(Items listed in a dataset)
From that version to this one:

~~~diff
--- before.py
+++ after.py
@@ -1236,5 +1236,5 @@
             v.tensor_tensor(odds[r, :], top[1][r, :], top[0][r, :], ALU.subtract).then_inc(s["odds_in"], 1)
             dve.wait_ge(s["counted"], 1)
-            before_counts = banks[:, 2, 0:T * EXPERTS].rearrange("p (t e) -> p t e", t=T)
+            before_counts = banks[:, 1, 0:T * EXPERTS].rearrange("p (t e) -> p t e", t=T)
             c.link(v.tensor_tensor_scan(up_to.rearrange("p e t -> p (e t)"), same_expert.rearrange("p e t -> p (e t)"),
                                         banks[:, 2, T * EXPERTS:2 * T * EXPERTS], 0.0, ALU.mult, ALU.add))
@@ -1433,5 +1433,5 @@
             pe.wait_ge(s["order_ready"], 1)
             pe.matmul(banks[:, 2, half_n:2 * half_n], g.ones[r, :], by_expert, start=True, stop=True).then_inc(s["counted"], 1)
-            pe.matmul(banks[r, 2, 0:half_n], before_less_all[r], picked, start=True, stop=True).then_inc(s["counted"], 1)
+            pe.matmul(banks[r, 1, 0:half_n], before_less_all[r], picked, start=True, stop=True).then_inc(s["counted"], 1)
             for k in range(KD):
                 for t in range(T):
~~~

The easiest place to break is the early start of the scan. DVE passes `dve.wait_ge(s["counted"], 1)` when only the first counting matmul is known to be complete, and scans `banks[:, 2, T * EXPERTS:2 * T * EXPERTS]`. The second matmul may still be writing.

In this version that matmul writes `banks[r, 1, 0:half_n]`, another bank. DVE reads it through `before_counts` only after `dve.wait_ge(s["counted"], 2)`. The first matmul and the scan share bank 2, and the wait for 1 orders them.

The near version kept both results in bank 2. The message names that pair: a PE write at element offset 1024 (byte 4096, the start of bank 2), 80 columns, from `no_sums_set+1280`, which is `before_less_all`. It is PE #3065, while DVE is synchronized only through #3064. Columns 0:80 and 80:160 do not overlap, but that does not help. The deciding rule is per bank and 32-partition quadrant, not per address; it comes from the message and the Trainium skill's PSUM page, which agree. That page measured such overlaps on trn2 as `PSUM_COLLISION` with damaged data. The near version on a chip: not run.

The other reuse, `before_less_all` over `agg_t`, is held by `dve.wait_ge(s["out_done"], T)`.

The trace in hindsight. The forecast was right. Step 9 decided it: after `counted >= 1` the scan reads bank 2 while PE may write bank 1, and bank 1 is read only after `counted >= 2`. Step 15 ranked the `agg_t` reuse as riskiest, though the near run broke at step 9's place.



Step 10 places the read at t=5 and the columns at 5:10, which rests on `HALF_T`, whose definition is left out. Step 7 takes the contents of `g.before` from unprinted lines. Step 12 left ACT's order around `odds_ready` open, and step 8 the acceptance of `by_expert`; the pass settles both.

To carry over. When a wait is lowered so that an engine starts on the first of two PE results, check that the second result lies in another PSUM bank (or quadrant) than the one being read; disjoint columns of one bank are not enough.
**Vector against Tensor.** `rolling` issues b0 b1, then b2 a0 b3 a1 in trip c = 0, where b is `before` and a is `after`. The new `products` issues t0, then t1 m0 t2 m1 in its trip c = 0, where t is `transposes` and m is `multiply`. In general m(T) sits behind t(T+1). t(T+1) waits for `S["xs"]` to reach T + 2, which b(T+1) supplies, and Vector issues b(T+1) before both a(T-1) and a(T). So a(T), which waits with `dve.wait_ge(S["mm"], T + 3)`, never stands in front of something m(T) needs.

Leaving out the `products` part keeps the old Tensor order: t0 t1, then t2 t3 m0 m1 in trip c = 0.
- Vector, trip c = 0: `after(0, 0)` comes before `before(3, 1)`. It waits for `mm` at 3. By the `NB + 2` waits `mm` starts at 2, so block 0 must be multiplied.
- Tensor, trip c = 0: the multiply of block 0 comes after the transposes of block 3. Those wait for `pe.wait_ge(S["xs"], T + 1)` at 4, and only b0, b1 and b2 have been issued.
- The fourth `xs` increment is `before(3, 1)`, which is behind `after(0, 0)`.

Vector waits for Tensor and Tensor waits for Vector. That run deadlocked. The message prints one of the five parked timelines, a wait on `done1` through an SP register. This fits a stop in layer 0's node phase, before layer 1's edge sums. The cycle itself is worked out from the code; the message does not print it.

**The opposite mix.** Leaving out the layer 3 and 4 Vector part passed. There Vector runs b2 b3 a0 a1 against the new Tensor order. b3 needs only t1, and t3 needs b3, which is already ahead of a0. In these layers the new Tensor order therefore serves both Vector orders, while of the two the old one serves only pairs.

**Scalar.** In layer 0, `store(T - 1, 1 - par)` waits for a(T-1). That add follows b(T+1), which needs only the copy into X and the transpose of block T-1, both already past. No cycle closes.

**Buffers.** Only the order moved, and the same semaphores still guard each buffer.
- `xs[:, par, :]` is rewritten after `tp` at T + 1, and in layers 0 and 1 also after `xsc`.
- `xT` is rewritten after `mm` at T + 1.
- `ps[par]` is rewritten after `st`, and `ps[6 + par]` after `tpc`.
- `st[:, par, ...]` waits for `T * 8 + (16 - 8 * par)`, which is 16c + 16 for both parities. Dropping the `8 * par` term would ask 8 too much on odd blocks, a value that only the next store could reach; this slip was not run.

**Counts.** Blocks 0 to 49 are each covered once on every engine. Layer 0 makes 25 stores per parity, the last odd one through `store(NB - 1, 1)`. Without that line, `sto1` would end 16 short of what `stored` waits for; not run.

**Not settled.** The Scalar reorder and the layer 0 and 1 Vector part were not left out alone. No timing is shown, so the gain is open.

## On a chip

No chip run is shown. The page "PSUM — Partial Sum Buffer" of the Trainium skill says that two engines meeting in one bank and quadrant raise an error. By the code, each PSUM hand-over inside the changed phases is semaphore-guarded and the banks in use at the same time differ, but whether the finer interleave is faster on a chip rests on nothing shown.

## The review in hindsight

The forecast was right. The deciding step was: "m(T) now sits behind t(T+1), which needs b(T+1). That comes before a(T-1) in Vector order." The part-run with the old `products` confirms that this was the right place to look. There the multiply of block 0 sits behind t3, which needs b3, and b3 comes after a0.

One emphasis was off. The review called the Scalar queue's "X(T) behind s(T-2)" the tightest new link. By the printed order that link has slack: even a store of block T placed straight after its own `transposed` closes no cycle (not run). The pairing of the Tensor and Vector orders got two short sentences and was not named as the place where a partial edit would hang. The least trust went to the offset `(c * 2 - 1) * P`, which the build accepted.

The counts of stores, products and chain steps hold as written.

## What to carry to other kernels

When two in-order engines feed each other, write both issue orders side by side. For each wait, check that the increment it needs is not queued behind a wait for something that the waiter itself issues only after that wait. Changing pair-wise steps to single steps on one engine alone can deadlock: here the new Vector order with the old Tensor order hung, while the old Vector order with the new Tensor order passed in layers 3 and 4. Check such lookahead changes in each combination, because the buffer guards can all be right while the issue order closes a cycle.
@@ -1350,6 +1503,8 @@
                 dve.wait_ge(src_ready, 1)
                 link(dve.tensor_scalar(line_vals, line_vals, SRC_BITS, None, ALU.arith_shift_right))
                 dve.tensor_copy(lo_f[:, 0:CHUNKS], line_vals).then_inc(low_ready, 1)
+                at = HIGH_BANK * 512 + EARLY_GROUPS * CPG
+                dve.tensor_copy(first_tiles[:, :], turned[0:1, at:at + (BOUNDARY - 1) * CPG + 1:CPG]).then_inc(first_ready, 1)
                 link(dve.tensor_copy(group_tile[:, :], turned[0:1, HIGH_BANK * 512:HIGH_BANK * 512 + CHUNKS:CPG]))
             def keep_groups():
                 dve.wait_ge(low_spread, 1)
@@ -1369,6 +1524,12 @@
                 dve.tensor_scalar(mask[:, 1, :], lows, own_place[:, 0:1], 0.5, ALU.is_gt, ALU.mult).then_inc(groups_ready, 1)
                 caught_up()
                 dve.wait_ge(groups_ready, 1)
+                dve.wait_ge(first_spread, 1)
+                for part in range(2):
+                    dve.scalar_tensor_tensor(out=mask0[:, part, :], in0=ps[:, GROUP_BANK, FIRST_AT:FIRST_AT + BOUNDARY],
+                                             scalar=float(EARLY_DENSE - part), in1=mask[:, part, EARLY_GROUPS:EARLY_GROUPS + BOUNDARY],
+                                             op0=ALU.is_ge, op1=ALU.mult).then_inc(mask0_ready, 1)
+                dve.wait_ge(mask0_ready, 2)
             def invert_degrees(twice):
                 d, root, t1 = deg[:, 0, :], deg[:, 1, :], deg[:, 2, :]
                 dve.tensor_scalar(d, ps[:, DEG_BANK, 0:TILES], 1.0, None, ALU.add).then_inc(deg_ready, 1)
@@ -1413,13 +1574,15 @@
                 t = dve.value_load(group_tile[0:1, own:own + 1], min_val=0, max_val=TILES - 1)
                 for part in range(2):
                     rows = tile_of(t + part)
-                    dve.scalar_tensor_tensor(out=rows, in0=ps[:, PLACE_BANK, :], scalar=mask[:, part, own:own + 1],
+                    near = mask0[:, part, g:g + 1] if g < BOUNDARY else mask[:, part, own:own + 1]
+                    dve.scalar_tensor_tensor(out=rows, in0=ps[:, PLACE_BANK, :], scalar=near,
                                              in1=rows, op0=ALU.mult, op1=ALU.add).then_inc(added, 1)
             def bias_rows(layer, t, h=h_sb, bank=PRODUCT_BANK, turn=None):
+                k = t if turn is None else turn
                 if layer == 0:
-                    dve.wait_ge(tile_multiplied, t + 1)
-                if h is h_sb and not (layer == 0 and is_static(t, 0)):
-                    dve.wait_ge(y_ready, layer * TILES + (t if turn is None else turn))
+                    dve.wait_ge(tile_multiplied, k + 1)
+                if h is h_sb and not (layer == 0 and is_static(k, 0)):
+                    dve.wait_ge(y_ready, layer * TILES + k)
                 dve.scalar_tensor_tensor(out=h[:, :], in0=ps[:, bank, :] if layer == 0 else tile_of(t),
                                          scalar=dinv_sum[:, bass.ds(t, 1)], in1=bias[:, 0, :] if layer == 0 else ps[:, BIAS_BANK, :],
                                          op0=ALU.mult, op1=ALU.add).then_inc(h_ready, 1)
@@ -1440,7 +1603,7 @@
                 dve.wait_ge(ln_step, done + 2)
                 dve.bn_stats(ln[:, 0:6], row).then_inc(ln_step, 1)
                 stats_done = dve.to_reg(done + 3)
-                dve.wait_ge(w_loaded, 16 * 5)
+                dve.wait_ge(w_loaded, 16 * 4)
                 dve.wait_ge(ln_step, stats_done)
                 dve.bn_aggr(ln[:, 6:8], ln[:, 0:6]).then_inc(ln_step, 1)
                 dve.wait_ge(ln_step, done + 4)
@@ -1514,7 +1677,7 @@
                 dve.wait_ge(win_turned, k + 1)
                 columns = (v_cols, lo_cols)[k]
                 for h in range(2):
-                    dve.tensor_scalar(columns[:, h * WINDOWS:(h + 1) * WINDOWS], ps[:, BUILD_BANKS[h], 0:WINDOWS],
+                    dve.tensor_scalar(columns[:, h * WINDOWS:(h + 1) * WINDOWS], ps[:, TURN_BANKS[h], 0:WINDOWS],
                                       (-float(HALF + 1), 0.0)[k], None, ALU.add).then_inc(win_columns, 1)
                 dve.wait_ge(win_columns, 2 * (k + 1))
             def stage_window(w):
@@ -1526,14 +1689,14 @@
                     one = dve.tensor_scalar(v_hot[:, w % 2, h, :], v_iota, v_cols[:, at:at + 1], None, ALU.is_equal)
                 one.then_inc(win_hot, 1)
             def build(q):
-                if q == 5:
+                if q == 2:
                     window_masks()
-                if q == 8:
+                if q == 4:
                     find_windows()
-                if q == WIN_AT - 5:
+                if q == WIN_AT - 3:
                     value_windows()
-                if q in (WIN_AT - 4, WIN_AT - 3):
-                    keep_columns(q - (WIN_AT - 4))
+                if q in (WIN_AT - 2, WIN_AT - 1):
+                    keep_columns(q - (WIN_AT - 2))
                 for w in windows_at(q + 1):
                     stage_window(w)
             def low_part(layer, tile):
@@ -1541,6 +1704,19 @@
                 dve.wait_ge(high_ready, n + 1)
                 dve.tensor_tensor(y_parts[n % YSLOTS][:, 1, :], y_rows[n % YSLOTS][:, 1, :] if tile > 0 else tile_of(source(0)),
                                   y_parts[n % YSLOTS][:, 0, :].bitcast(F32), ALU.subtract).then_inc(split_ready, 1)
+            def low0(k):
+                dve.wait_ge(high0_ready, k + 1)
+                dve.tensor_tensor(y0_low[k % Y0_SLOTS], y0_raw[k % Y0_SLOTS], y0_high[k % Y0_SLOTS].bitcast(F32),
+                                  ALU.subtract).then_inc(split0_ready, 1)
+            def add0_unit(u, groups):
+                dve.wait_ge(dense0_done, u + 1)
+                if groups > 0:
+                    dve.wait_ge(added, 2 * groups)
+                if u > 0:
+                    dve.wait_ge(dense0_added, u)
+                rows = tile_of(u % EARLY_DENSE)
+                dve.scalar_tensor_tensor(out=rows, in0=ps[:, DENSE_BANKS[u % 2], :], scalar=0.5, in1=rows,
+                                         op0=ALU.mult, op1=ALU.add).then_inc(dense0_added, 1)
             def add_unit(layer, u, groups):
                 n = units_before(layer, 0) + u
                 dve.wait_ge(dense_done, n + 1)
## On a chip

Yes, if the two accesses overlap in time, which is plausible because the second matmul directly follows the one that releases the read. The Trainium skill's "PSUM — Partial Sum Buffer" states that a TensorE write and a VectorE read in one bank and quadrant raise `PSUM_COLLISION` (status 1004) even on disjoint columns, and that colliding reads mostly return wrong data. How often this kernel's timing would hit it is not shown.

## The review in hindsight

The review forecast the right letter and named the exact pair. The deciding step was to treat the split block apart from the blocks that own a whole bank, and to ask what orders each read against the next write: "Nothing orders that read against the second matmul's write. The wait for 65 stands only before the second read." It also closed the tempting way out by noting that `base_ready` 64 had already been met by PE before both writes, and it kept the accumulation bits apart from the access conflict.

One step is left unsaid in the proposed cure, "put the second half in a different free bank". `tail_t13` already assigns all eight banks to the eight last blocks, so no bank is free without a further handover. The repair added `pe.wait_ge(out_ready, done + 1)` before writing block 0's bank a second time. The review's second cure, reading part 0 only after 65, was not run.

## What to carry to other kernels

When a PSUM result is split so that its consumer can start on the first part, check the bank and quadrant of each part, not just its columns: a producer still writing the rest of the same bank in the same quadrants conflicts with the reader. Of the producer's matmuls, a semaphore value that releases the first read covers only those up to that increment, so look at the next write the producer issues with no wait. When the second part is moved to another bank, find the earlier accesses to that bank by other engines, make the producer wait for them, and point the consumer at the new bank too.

### PROBLEM DESCRIPTION
Working from the data above, extract solely the lines from the one containing "window_masks()" through the one containing "for w in windows_at(q", exactly as they appear, both included.

### EXERCISE OUTPUT
                     window_masks()
-                if q == 8:
+                if q == 4:
                     find_windows()
-                if q == WIN_AT - 5:
+                if q == WIN_AT - 3:
                     value_windows()
-                if q in (WIN_AT - 4, WIN_AT - 3):
-                    keep_columns(q - (WIN_AT - 4))
+                if q in (WIN_AT - 2, WIN_AT - 1):
+                    keep_columns(q - (WIN_AT - 2))
                 for w in windows_at(q + 1):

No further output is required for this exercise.